На Дуб Василий наткнулся уже в сумерках и в полном отчаянии. Он, столько лет ездивший и ходивший по тракту, — заблудился. От злости почтальон даже перестал ругаться. Когда вдали послышался волчий вой, кровь в жилах остановилась. В надвигающихся сумерках Василий различил сверкающие глаза Филина. Не помня себя, он взобрался почти по голому мощному стволу и ввалился в дупло. Оно было достаточным, чтобы некрупный человек поместился там, свернувшись в калачик. Филин невероятным образом тоже остался. Волки приблизились быстро; стая была большая и опытная. А у Василия не было выбора — либо волки разорвут, либо в дупле замерзнуть. От пережитого ужаса почтальон не заметил, как заснул. Проснулся уже на рассвете. Филина не было; улетел на охоту, когда метель стихла. Волки никуда не делись; они терпеливо ждали…

Протрезвевший Василий завыл, заголосил; так обычно голосят о покойнике бабы в деревнях. Такая вот жизнь! Родителей своих он помнил плохо. Только тень отца — тихого, забитого работой и властной женою, доброго и вечно пьяного.

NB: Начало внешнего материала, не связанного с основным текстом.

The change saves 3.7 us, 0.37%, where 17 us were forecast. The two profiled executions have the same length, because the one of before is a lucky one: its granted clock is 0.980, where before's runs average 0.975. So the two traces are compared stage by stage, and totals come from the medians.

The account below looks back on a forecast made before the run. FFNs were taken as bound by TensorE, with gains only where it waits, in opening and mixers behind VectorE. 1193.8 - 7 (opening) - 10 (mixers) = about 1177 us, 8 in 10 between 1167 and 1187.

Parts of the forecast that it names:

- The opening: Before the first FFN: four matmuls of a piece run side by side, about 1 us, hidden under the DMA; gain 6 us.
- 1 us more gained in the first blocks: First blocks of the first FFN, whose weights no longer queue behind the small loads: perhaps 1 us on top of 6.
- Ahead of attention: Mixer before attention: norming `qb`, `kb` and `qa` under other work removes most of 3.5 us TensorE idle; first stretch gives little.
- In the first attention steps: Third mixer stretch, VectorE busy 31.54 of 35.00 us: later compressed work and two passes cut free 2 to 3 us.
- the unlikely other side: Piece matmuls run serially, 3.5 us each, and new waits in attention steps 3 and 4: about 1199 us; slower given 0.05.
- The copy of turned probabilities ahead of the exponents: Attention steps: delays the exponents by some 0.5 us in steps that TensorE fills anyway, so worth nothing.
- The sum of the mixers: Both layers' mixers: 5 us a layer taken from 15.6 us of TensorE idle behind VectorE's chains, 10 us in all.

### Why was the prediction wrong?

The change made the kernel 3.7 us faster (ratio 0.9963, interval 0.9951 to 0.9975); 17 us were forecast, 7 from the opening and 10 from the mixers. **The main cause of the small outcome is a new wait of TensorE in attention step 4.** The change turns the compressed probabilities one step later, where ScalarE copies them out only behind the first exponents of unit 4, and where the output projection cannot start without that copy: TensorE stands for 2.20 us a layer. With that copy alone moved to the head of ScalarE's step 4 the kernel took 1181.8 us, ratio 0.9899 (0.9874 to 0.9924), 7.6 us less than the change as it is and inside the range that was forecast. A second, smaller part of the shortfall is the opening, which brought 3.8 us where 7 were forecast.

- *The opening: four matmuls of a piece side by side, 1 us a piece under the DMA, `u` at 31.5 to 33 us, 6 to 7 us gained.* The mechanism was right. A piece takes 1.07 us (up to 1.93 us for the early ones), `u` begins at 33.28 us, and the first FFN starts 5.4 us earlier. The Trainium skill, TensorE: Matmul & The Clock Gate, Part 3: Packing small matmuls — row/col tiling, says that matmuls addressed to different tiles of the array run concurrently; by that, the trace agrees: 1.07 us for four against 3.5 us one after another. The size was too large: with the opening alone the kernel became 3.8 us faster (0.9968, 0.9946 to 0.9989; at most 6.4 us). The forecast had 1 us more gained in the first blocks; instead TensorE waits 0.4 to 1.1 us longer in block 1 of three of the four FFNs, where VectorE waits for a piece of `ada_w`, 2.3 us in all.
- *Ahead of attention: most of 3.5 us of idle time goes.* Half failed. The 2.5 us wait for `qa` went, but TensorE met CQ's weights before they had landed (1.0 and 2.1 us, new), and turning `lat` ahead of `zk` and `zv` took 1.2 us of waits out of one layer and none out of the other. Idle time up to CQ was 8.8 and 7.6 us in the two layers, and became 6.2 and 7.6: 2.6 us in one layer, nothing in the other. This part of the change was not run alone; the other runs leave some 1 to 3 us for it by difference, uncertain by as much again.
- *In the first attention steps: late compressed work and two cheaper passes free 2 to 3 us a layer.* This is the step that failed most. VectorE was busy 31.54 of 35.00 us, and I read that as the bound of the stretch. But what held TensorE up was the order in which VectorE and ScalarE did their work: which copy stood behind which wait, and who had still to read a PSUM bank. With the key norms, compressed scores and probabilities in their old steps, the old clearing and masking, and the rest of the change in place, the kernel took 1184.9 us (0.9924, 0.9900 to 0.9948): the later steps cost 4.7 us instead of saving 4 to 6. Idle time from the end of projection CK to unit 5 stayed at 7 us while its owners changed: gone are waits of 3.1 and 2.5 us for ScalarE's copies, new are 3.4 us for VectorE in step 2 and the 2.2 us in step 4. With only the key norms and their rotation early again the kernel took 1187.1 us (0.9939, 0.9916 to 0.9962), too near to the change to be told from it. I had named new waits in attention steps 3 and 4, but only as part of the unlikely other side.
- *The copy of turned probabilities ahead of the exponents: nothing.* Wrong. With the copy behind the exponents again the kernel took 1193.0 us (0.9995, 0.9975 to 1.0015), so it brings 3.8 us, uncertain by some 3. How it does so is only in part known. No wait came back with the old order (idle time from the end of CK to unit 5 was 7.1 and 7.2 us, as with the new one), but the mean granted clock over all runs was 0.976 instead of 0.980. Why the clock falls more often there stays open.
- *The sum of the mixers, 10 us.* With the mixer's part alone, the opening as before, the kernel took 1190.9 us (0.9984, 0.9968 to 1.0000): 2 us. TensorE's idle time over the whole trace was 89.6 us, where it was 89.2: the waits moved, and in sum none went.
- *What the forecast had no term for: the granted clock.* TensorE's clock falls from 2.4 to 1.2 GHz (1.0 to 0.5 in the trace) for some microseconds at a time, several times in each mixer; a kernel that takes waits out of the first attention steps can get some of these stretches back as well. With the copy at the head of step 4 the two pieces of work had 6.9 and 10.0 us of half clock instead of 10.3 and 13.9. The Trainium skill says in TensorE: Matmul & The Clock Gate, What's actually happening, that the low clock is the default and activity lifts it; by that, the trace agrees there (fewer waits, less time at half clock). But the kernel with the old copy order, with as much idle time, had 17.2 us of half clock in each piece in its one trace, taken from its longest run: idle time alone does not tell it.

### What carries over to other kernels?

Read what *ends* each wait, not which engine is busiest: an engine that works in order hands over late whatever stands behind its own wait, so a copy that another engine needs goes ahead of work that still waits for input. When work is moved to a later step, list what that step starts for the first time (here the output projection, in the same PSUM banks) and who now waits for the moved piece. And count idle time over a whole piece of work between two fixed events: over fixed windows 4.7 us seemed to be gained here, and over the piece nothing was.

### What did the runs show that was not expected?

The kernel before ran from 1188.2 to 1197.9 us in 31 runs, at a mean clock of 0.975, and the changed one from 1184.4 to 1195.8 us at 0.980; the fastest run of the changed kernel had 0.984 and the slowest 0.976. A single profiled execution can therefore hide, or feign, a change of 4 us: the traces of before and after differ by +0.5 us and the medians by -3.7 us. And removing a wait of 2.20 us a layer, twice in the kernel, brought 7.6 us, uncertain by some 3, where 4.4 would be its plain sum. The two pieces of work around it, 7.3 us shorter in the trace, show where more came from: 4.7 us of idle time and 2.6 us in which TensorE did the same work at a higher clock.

Похоже, таким стал и Василий для своих детей — только тенью, но не тихой, а горластой, суетливой и озлобленной. Жена умерла, дочь больна… Что с сыном — Бог знает. Такие тягостные размышления почтальона, казалось, были созвучны Дубу.

После метели усилился мороз; согнутое тело затекло, боль разлилась по всем конечностям. Василия мучила жажда. Он отколупывал непослушными пальцами кусочки коры, и они были дресвою для его рта. (Притч. 20:17: Сладок для человека хлеб, приобретенный неправдою; но после рот его наполнится дресвою). «Господи, за что? Что я такого сделал? Зачем Ты допустил мое рождение? Ни дня своей жизни я не был счастлив! И теперь должен умереть в этой гробине заживо или Ты приготовил меня едой для волчьей стаи???»

Поток воплей был остановлен возвращением Филина. Пришлось тесниться. Под боком у себя Василий нащупал почтовую сумку; с большим трудом притянул ее под голову. Хищная птица спала, распластавшись крыльями по стенкам дупла. Пока не стемнело, Василий осторожно вытаскивал письма из сумки. Сначала он хотел их выбросить, чтобы освободить себе место; воспаленный разум шептал: «...ибо прах ты и в прах возвратишься» (Быт. 3:19), а бессмертная душа взывала: «Господи: (Ис. 6:8) вот я, пошли меня…»

Какой-то неизведанный доселе духовный ураган захватил Василия. Он судорожно вскрывал письма — «Как прекрасны ноги благовествующих мир, благовествующих благое!» — он не помнил, откуда эти слова, но теперь они обрели для него жгучий, болезненный смысл. Его «ноги» заблудились, его «благая весть» — чужие слезы и надежды — застряла в нем самом. Почтальон же призван доставлять почту! Вот первое — жалоба г-ну Плевако от женщины на заводоуправление. Муж погиб на производстве, ее с детьми выгнали с мизерной пенсией на улицу. Голодают, продала дочь… Куда можно продать тринадцатилетнюю девочку? Слезы беспомощности и ярости вскипели на глазах Василия. Он не выполнил даже такого простого задания, как донести жалобу отчаявшейся женщины.